Please ensure that you use unique GATT parameter variables for each simultaneous connection. For instance, your cmd_read which is using the same single static struct bt_gatt_read_params read_params; across all active connections.

@cvinayak Hello Or should I modify my bt_gatt_write_paramsto be like this? static struct bt_gatt_write_params write_params[CONFIG_BT_MAX_CONN]; Then when writing, use this to manage? write_params[bt_conn_index(conn)]

cvinayak commented 3 years ago

yes, something like that, to avoid using the same memory for multiple simultaneous transactions.

mfinmuch commented 3 years ago

It's like it still didn't solve my problem In the end there was still the problem of ATT timeout error.

yes, something like that, to avoid using the same memory for multiple simultaneous transactions.

In this case, does discover_params also need to be set to static struct bt_gatt_discover_params discover_params[CONFIG_BT_MAX_CONN];? But after I changed it to this, the ATT timeout error still appears

So ATT timeout error, is it a problem that occurs when I use the same memory for multiple transactions at the same time?

cvinayak commented 3 years ago

is it a problem that occurs when I use the same memory for multiple transactions at the same time?

Yes.

If you have based your application out of an upstream sample. I suggest you send a PR with your changes to make the sample capable of multiple connections simultaneously. This will make it easier to review your changes.

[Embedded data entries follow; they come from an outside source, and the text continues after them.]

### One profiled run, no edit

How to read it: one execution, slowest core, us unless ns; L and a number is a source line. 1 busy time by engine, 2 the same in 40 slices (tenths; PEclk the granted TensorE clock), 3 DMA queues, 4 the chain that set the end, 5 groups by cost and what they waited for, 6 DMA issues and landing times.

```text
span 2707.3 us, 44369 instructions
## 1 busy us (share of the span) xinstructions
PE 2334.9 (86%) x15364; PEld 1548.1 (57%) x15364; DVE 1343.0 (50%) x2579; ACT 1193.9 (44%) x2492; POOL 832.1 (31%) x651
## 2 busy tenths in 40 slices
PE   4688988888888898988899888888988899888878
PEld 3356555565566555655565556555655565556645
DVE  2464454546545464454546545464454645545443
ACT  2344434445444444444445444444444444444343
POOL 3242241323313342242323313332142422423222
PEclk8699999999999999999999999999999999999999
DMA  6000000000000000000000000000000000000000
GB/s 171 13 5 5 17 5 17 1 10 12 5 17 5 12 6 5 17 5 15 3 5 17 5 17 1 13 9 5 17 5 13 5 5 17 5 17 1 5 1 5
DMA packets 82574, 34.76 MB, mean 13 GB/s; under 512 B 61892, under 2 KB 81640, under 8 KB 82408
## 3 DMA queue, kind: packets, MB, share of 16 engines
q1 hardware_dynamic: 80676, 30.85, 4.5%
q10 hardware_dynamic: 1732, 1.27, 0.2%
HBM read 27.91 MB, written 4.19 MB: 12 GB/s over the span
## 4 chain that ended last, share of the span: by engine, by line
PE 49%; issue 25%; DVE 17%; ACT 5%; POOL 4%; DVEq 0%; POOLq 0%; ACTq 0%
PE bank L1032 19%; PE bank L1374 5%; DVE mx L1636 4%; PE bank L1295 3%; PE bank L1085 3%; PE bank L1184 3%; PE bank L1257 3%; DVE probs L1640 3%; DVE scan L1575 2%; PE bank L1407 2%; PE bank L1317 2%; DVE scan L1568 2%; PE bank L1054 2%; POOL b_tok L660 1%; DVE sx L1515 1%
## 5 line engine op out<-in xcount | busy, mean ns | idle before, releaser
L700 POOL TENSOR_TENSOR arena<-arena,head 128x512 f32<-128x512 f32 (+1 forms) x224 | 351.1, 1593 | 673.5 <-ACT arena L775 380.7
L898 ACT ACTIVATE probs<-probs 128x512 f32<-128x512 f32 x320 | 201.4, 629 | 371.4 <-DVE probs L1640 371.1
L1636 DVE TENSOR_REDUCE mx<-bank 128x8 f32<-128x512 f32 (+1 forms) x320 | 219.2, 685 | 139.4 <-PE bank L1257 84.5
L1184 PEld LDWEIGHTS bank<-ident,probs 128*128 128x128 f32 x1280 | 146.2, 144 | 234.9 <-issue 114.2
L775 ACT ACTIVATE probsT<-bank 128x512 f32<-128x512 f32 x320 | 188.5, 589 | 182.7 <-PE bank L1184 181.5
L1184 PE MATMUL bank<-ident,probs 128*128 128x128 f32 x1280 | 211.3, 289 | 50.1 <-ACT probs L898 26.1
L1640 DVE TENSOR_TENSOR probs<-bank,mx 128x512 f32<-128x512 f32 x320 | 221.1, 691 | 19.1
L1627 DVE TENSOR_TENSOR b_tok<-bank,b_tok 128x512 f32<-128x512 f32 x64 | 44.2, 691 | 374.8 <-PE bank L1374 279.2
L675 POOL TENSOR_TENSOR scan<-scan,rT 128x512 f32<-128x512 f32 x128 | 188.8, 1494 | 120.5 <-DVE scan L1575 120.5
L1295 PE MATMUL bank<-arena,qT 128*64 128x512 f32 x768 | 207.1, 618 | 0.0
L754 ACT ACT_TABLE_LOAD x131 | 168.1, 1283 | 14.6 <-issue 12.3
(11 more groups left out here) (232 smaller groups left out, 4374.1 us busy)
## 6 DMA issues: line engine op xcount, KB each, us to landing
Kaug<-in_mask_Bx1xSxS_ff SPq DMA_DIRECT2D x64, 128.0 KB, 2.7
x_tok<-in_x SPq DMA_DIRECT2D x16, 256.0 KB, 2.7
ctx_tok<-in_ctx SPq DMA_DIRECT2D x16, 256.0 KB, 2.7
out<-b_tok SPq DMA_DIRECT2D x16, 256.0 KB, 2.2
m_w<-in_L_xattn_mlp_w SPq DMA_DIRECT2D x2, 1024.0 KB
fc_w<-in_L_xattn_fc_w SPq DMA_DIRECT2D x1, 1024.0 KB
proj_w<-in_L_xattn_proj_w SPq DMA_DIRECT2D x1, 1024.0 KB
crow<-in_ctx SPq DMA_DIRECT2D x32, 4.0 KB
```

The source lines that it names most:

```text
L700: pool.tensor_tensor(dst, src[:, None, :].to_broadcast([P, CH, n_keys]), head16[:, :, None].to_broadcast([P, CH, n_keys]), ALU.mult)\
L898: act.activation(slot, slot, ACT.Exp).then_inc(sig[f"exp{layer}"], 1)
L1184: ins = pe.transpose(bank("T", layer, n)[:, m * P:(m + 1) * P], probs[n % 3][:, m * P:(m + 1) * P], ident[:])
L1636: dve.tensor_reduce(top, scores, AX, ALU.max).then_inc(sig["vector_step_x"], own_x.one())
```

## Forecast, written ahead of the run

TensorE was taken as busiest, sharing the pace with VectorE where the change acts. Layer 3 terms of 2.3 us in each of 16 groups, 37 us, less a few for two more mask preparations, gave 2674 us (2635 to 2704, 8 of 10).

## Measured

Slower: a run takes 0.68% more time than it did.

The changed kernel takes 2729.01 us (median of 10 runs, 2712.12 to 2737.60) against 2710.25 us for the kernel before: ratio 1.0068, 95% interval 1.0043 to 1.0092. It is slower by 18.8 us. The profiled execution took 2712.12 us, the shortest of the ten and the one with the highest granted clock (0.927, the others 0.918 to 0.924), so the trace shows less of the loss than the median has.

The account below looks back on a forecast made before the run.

mfinmuch commented 3 years ago

I suggest you send a PR with your changes to make the sample capable of multiple connections simultaneously.

how can I send a PR?I don’t know how to get my code up In addition, I found that I can improve my stability by changing these

#define MIN_CONNECTION_INTERVAL
#define MAX_CONNECTION_INTERVAL
#define SLAVE_LATENCY
#define SUPERVISION_TIMEOUT

Is there any reason for this?

mfinmuch commented 3 years ago

I pulled my code request but I’m not sure if I’m doing this right https://github.com/zephyrproject-rtos/zephyr/pull/30680#issue-538975971

cvinayak commented 3 years ago

Multiple connections are being established sequntially and gatt service discovery is performed using the same single instance of discover_params. This is bug in application and not in the Bluetooth Subsystem.

No guard preventing sequential multiple connections: https://github.com/zephyrproject-rtos/zephyr/pull/30680/files#diff-2fcfc31aeea68ed5719fe2686a5507a564ea9c85d0ca14216d6d6953eb7af5f8R452

Use of single instance of discover_params to perform GATT discovery: https://github.com/zephyrproject-rtos/zephyr/pull/30680/files#diff-2fcfc31aeea68ed5719fe2686a5507a564ea9c85d0ca14216d6d6953eb7af5f8R574

carlescufi commented 3 years ago

Resolving as issue in the user's code. Please reopen if you find that not to be the case.